Colts WR Da'Rick Rogers' breakout game was no aberration

12/9/13 in NFL   |   Matthew_Shovlin   |   735 respect

In most weeks of the NFL season, a few unlikely players will put together some great stat lines, only to cool off and fail to maintain their great play in future games. I think we all remember Kevin Ogletree's "breakout" game in 2012, when he lit up the New York Giants on national TV for eight catches, 114 yards, and two touchdowns. The one-hit wonder went on to top 28 yards in just two of his final 15 games with the Dallas Cowboys last season. The Cowboys let him walk as a free agent, and he was cut by the Tampa Bay Buccaneers less than a month into the 2013 campaign.

If you would prefer an example from this season, look no further than Jared Cook and Jerome Simpson, who managed 141 and 140 receiving yards in Week 1, respectively. In a combined 24 games since opening weekend, Cook and Simpson have combined for a whopping three games with 55+ receiving yards. These kind of aberrational outbursts are common in the NFL, and in many situations, fans must not get too excited about a player after just one good performance.

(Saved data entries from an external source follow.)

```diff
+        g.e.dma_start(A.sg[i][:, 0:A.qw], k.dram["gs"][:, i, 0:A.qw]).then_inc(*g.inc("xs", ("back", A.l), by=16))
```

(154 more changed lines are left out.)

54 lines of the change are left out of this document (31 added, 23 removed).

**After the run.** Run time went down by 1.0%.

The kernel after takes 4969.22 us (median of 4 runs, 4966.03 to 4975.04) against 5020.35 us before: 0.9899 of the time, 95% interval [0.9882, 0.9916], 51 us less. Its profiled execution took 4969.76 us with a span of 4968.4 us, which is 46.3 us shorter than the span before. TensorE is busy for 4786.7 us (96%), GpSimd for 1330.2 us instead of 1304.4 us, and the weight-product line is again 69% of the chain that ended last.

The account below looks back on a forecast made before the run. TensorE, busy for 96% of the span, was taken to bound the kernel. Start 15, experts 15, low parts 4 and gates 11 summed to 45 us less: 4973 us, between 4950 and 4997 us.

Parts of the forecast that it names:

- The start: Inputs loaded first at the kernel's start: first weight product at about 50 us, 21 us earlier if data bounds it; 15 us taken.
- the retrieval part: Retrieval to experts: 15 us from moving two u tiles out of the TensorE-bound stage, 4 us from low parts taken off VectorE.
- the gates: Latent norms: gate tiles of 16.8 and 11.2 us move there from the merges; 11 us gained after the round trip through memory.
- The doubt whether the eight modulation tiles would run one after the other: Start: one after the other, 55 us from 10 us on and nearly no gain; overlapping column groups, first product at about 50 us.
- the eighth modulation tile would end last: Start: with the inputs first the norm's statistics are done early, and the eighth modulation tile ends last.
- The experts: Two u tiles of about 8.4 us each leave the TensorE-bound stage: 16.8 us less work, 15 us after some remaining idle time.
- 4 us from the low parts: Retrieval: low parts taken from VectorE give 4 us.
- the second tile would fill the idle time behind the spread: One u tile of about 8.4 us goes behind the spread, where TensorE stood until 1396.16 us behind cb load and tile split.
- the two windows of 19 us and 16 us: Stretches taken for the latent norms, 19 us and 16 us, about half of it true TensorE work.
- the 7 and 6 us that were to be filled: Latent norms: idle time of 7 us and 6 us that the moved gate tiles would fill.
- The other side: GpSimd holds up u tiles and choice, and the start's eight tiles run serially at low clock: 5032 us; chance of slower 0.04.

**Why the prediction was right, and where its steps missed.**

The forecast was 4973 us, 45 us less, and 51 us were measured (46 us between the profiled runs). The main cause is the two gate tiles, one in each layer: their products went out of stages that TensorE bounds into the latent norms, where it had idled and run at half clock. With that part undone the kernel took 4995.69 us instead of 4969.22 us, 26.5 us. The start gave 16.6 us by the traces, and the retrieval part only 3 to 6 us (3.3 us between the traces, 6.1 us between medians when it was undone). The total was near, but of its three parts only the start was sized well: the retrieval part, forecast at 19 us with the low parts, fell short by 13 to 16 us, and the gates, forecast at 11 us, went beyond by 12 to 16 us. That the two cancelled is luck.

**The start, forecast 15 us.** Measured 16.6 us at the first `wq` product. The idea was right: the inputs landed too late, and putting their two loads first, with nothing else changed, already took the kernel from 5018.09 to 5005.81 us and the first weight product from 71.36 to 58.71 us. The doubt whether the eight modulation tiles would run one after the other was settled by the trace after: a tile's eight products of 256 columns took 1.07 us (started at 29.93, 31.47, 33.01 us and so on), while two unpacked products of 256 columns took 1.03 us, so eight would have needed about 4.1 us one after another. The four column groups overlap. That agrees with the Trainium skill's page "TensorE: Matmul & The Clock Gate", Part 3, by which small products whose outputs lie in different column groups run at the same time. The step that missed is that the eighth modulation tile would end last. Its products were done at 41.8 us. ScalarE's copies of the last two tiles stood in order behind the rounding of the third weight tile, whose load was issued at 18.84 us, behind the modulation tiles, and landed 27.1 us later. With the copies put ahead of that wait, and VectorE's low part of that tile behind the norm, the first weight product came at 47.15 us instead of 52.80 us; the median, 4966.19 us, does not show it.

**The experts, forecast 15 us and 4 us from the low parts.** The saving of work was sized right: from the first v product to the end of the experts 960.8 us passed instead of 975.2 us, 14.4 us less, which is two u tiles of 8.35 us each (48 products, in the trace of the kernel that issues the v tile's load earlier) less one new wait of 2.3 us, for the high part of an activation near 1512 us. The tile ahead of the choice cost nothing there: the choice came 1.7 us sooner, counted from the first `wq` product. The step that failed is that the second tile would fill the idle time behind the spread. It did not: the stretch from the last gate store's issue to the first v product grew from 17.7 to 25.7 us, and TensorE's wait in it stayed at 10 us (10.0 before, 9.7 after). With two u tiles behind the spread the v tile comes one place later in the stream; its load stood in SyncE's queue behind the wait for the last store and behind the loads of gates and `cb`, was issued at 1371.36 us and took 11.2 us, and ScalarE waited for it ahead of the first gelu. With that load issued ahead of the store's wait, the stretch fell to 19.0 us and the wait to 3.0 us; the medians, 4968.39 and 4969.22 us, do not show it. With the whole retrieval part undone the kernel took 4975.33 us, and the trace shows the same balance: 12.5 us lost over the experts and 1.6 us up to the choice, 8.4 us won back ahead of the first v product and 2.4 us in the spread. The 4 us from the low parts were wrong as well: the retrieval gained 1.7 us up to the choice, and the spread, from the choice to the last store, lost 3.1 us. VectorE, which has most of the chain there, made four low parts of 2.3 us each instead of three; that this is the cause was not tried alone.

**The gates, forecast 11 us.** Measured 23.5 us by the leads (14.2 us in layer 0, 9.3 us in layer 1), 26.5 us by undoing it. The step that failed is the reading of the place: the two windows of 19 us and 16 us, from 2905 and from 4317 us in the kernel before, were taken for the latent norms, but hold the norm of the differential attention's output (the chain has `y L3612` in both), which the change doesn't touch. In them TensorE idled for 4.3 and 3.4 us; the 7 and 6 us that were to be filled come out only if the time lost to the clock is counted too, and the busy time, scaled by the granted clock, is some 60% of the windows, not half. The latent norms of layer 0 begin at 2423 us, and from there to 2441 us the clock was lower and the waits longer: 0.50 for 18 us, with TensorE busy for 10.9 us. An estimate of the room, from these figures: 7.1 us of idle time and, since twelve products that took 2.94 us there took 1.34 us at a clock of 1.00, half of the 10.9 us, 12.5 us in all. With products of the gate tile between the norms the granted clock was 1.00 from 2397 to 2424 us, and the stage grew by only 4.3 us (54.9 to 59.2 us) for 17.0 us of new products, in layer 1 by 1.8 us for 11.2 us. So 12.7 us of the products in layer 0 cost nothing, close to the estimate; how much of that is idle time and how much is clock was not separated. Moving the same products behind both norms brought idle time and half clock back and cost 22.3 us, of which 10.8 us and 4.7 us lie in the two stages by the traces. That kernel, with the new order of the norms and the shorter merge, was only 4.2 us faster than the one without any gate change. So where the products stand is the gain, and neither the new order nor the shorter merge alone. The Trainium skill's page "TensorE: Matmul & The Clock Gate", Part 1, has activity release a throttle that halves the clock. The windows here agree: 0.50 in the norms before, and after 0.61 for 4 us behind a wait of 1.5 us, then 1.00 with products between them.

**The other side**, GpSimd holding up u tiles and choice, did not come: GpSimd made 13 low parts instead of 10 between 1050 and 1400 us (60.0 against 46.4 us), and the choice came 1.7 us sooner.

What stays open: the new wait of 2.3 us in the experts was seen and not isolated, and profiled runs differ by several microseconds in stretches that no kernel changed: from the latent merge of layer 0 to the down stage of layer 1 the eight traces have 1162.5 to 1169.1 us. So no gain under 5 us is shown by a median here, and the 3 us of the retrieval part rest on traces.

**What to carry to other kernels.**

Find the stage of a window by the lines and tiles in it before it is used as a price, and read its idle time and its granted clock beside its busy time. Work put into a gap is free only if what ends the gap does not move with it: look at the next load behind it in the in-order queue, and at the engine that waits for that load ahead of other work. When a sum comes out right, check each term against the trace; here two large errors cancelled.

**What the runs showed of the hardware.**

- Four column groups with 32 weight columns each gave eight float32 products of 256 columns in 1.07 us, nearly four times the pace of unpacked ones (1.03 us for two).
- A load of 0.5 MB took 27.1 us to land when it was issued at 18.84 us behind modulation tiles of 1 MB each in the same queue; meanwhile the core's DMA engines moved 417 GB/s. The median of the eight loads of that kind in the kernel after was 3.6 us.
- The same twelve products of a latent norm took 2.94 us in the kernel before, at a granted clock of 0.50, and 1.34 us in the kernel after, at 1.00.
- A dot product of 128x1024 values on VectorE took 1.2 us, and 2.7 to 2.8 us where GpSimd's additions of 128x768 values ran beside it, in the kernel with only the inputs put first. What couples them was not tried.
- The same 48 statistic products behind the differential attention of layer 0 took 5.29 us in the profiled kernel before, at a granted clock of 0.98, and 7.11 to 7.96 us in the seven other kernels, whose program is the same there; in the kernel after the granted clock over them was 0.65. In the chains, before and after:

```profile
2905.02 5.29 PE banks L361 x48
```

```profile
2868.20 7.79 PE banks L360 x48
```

Blog Photo - WR Da'Rick Rogers could be a great find for the ColtsIndianapolis Colts wide receiver Da'Rick Rogers is an undrafted rookie who had never had an NFL pass thrown his way entering Week 14. Rogers managed a fantastic 6/107/2 line in the Colts' loss to the Cincinnati Bengals on Sunday, but history will tell you that those numbers are unlikely to continue. Plenty of undrafted players and late-round draft picks have had great games, but not many have had great careers. Rogers, however, is not your typical undrafted free agent.

Coming out of Calhoun High School in Georgia, Rogers committed to the University of Tennessee as the 30th ranked recruit in the nation, according to ESPN. Rogers enjoyed success almost immediately, bursting onto the national scene as a sophomore - he racked up 67 catches (led SEC), 1,040 yards (second in SEC), and nine touchdowns (second in SEC). At just 20 years of age, Rogers dominated what was arguably the best conference in college football, posting better numbers than established pros Alshon Jeffery and Rueben Randle.

Rogers' collegiate career took an unfortunate turn, however, when he failed three drug tests and was subsequently suspended indefinitely from Tennessee. Rogers decided to transfer to Tennessee Tech, where he would continue his path to the NFL while battling inferior competition. He posted 61 catches for 893 yards and ten touchdowns across ten career games at Tennessee Tech, then declared for the NFL Draft.

A very talented player with well-documented off-field issues, it was extremely tough to predict where Rogers would go on draft day. The red flags were ultimately too much for any team to spend a draft pick on him, as he went undrafted. The Buffalo Bills signed Rogers as a free agent, but he would reportedly sulk when things didn't go his way, and even taunted a teammate after a touchdown catch in practice - the Bills let him go at final cuts. After going unclaimed on waivers, the Colts eventually signed Rogers to their practice squad. With the help of hard work (as well as an injury to Reggie Wayne), Rogers finally cracked into the receiver rotation, leading to his monster Week 14 performance.

Before the 2013 NFL Draft, I rated Rogers as the fourth best player at his position, behind only Tavon Austin, Cordarrelle Patterson, and DeAndre Hopkins. Here is some of what I had to say about him back in March of 2013:
"Rogers is a big, physical prospect who outmuscles cornerbacks to make plays on the ball with strong hands. He can go over the middle to make a play in traffic, or fight with a defender on the outside for a jump ball. He lacks elite speed, but is quick after the catch with the ability to pick up extra yards."
After seeing what he did on Sunday, I stand by those words. This is your classic, all-to-typical case of an extremely talented wide receiver who holds himself back with diva-type behavior. If Rogers can keep his head on straight, he could have plenty more games like this, and as far as I know, he has not been a problem off the field in Indy, nor in the Colts' locker room.

As I said before, plenty of undrafted players have huge games then fall off the face of the earth, but Rogers is not your typical undrafted player. Many of us saw a performance like this coming, but just didn't know when or with whom it would happen. Fortunately, Rogers has finally been able to show the NFL what he can do at the highest level of the game, and with good leadership and smart decisions, this could be just the first of many hundred-yard games from this rookie pass catcher.